All of the talks will take place in the Petteruti Lounge (2nd Floor) at the Stephen Robert ’62 Campus Center. When you enter through the archway, go up the stairs. You can then take the elevator or the stairs to the second floor.

Stephen Robert ’62 Campus Center Petteruti Lounge (2nd Floor) 75 Waterman Street Providence, RI, 02912

The Social Networking Reception will take place at the 4th floor of the Carney Institute for Brain Science (4th Floor)

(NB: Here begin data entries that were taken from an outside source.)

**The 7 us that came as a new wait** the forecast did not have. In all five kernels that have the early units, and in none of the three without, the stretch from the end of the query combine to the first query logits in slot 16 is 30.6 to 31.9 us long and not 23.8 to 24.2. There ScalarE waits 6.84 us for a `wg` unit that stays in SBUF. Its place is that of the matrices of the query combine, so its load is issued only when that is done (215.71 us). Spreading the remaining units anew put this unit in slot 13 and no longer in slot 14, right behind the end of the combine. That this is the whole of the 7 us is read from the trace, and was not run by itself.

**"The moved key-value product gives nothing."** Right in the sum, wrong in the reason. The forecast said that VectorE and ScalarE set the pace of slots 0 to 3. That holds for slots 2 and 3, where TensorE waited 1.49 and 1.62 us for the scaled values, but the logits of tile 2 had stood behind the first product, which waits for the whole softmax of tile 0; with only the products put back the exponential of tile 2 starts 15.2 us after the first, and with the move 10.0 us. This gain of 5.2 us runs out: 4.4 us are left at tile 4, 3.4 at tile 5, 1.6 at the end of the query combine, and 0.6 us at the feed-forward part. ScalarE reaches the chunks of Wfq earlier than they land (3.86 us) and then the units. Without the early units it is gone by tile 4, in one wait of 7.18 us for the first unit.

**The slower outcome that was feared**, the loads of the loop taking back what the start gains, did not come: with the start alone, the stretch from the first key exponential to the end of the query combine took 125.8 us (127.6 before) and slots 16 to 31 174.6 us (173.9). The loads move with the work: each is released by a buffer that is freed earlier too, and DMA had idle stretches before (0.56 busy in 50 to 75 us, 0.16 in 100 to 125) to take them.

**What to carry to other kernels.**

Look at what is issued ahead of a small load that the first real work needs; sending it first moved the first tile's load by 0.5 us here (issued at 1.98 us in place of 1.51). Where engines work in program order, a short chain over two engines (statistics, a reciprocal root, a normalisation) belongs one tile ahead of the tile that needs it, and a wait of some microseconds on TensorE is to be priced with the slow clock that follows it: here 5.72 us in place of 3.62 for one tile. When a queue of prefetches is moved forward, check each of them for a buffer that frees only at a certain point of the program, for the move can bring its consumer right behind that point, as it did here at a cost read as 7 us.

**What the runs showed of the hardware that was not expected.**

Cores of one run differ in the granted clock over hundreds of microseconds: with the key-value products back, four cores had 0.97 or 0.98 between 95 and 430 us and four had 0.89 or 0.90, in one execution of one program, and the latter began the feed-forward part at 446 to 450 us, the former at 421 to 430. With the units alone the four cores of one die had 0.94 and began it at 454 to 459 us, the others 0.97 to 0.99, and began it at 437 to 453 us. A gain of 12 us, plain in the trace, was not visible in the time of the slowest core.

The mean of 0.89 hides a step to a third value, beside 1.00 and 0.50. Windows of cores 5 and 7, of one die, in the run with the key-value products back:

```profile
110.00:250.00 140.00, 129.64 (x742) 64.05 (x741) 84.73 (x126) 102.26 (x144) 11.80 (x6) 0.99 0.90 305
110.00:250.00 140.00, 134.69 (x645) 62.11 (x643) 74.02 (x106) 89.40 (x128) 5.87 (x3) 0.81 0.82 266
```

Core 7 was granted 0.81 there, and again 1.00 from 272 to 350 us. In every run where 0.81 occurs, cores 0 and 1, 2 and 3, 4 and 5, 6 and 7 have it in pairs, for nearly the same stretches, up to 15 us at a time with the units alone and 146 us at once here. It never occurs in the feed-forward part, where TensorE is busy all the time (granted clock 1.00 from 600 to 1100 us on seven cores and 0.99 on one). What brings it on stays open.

Carney Institute for Brain Sciences 164 Angell Street Providence, RI, 02906

Campus Map:

About the Speakers Julia Spaniol Does Intrinsic Motivation become more influential as we age? ABSTRACT Motivation, the drive to expend effort towards a goal, shapes cognitive engagement and performance across the lifespan. Motivation can be either intrinsic (derived from personal goals and interests) or extrinsic (linked to instrumental reward or punishment). Successful aging may depend in no small measure on individuals’ motivation to initiate and sustain mentally challenging activities on a regular basis. Yet, dopaminergic and noradrenergic circuits critical for motivated cognition tend to show widespread decline in older adults. In this talk I review evidence from behavioral, ERP, and fMRI studies that support the hypothesis that the influence of extrinsic motivation on neurocognitive performance fades whereas intrinsic motivation becomes more influential as we age. I will also briefly discuss open questions for research on intrinsic and extrinsic motivation and cognition in aging, as well as potential real-world implications of this research.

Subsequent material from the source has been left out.